Objective: To prevent frequent complications linked to adherences and fibrosis formed after orthopaedic surgery, several solutions have been tested to decrease their incidences: medical treatments, cover flaps and more recently, use of biomaterials. Local flaps may be beneficial but results are often unpredictable.Biomaterials, especially membranes can be interposed between the injured and surrounding tissues to avoid contact and formation of the fibrin bridge after surgery on nerves and/or tendons. In orthopaedic surgery, moreover after trauma, the lack of validated biomaterials often leads to re-intervention for neurolysis and/or tenolysis. In this study, we evaluate the efficiency and tolerance of a new membrane designed to guide the healing process and prevent adherences.
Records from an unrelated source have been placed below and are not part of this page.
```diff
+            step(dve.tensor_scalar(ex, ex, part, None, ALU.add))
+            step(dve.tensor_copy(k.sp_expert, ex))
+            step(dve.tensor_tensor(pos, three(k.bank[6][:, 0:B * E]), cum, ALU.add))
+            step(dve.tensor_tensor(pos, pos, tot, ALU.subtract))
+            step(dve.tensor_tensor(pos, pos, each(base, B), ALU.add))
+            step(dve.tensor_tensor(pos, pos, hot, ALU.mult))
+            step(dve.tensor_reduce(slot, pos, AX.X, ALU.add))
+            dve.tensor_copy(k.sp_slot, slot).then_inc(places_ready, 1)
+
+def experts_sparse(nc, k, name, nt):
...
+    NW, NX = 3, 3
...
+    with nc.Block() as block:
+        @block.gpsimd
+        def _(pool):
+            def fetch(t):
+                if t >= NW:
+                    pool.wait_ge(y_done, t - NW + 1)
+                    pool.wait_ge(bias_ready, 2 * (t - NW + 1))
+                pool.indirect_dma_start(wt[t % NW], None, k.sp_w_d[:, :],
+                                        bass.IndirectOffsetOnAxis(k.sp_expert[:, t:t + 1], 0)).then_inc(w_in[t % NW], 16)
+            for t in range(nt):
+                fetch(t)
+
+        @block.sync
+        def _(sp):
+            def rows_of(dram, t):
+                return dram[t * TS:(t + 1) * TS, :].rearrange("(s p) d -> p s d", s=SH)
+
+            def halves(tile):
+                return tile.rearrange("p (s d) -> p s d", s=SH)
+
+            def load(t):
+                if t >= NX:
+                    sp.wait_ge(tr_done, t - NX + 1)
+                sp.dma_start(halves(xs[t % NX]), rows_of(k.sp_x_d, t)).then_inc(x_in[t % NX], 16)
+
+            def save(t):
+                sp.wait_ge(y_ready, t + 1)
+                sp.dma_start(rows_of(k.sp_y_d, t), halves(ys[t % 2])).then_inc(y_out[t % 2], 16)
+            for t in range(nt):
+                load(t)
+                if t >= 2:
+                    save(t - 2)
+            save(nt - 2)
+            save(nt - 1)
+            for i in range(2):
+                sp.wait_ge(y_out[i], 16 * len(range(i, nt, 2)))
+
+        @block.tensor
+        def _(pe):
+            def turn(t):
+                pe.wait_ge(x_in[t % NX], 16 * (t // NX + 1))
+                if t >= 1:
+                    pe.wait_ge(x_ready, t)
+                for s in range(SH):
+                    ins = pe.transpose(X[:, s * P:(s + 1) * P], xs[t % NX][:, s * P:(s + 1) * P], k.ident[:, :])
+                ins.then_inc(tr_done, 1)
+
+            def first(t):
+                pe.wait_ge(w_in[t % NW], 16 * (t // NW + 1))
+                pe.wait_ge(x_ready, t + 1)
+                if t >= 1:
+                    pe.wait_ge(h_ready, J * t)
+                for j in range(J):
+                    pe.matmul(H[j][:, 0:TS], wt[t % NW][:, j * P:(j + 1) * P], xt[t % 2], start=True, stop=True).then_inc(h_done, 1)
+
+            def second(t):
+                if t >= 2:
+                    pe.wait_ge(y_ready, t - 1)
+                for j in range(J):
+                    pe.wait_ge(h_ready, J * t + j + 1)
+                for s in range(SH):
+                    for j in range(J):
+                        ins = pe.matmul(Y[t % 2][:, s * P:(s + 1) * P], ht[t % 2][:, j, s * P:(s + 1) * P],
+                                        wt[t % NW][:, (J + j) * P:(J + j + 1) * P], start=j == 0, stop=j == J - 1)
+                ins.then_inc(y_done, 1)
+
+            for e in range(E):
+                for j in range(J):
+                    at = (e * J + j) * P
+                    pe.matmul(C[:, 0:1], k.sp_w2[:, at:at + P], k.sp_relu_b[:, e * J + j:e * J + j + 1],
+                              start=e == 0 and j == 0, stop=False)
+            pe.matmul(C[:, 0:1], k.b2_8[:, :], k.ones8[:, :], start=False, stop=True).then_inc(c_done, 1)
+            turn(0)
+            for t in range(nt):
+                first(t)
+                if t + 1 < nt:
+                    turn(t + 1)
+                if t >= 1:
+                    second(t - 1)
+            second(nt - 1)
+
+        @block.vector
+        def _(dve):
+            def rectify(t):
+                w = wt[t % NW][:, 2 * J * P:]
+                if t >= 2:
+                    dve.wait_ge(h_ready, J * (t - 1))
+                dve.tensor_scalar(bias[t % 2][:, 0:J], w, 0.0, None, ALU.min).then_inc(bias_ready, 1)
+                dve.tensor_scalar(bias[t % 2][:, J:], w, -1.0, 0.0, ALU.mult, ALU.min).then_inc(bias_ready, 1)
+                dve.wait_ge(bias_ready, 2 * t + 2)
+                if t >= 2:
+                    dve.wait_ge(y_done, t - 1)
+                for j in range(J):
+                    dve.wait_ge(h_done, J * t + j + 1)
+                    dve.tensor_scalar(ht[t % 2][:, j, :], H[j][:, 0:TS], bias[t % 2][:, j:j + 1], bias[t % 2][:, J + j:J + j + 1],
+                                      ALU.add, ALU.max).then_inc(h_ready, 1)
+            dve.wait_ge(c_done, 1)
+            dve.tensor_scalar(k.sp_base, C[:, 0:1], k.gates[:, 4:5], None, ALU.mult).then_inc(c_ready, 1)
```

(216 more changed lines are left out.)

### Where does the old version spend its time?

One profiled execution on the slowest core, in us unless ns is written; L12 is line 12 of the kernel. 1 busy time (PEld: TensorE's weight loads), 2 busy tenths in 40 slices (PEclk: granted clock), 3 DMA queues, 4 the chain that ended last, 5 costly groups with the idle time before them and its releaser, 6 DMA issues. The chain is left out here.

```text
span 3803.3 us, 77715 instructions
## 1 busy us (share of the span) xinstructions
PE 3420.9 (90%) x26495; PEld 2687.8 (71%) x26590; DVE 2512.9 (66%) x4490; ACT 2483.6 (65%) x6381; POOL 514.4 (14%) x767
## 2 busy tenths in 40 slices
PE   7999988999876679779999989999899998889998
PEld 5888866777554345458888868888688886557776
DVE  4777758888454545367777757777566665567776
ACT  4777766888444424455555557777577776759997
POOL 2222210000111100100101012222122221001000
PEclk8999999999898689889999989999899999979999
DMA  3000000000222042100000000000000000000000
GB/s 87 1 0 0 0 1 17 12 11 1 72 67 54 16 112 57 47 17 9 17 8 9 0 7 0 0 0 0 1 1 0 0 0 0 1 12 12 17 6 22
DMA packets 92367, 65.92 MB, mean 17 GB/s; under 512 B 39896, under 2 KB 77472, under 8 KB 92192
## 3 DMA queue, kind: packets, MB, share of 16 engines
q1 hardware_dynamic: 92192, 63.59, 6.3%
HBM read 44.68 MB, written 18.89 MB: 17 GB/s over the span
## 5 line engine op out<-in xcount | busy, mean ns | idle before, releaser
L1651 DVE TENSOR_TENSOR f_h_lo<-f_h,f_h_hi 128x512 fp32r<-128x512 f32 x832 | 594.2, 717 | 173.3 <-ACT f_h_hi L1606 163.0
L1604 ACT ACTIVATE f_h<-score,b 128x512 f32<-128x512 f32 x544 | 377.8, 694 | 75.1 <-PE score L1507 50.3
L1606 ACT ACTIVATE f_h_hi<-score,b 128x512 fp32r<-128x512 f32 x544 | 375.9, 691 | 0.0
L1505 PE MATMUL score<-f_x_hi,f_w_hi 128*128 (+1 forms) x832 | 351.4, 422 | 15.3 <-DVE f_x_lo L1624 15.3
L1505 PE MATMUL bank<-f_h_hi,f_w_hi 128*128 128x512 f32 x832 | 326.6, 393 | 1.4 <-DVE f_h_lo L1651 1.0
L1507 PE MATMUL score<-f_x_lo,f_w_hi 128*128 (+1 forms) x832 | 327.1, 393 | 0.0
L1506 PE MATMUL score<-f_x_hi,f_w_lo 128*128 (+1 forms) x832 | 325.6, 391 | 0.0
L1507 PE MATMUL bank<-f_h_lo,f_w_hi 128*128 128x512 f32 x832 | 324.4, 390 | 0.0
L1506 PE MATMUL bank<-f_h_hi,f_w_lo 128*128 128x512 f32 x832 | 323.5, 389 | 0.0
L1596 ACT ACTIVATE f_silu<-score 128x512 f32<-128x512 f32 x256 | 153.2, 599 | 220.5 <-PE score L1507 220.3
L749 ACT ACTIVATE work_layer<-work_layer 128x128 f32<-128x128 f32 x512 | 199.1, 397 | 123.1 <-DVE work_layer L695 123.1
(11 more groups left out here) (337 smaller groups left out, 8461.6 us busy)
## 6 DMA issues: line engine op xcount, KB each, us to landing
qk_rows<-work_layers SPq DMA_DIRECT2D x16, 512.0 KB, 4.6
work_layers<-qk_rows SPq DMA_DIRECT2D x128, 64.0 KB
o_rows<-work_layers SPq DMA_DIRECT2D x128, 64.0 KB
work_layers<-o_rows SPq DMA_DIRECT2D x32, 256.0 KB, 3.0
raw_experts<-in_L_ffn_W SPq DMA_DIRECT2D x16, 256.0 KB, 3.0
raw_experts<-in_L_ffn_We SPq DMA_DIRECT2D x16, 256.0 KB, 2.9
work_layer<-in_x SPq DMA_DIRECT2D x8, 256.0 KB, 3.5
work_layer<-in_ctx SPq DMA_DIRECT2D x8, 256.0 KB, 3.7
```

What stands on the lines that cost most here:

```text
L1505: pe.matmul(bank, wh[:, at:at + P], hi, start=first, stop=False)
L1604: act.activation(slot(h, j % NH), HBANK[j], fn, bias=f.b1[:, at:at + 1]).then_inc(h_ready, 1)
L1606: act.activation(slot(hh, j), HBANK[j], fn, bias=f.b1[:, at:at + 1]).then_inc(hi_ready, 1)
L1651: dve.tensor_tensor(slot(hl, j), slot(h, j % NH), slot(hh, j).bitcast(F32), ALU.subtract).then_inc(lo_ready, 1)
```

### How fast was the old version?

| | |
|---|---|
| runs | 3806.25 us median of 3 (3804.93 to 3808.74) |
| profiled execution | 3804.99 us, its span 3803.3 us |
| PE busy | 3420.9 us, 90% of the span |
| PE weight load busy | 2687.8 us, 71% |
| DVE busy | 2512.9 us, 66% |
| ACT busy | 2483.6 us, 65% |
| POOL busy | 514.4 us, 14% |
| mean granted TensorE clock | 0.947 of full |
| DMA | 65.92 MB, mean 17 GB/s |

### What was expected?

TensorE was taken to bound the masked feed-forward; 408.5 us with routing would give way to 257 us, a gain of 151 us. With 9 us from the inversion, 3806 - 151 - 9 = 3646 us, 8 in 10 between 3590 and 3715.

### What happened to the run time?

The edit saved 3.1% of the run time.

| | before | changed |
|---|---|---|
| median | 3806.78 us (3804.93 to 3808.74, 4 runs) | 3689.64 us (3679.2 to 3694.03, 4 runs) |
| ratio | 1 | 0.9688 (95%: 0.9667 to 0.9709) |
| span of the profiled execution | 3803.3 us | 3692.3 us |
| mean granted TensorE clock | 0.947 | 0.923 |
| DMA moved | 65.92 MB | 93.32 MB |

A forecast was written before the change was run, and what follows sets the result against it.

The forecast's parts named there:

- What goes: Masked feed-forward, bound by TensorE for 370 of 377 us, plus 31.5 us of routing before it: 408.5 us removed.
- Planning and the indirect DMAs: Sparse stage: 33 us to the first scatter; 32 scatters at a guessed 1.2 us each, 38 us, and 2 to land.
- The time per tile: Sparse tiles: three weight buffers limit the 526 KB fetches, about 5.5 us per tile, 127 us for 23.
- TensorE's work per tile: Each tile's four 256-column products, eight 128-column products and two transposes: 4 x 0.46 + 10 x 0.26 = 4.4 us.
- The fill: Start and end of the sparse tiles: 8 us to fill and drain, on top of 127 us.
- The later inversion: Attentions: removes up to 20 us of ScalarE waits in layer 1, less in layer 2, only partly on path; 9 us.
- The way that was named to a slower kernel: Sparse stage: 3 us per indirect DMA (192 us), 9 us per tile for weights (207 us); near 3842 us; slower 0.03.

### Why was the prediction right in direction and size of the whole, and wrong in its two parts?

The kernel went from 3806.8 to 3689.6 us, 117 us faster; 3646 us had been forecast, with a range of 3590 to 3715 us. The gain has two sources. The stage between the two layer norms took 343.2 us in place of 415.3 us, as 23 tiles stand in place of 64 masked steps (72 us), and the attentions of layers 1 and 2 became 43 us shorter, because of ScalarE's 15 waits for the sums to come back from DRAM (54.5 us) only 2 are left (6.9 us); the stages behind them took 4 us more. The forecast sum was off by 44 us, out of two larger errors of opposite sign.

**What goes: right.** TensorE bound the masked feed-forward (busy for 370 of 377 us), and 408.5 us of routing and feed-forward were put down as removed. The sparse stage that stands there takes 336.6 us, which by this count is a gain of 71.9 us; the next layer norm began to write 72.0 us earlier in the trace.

Methods: The membrane (Cova™ ORTHO, Biom’Up, France) is composed at a 100% of collagen. Most patients involved required secondary surgery after the initial post trauma surgical procedure for neurolysis or tenolysis. The wet collagen membrane (immersed in physiological serum) was tested by beeing placed around the liberated tissues to ensure protection and avoid adherence formation. Sixteen patients, mean age 50y.o., 8 females and 8 males were included for 7 tenolysis of extensors and 9 neurolysis. Before the surgery, all patients had severe chronic pain with irritative syndrome and/or stiffness of the affected joints. Surgery constantly consisted in the liberation of nerves and/or tendons involved in the adherence and in the protection of the tissue by the collagen membrane.

Results: No allergic or unwanted inflammatory response was observed. After 2 to 11 months, 7 excellent or good results were found after extensor tendon tenolysis and 8 excellent or good results after neurolysis. One patient obtained a fair result after a 4th neurolysis of a transposed ulnar nerve.

Conclusion: Authors report preliminary results of a prospective clinical study performed to assess the efficiency and tolerance of a new collagen membrane in the prevention of postsurgical adherence formation and in the guidance of tissue regeneration after neurolysis and tenolysis. These first results show a significant reduction of previous irritative syndromes and a recovery of mobility in each case. No adverse event was reported. In some cases, we can also recommend the use of this collagen membrane Cova™ ORTHO for specific pluritissular lesions in emergency procedures.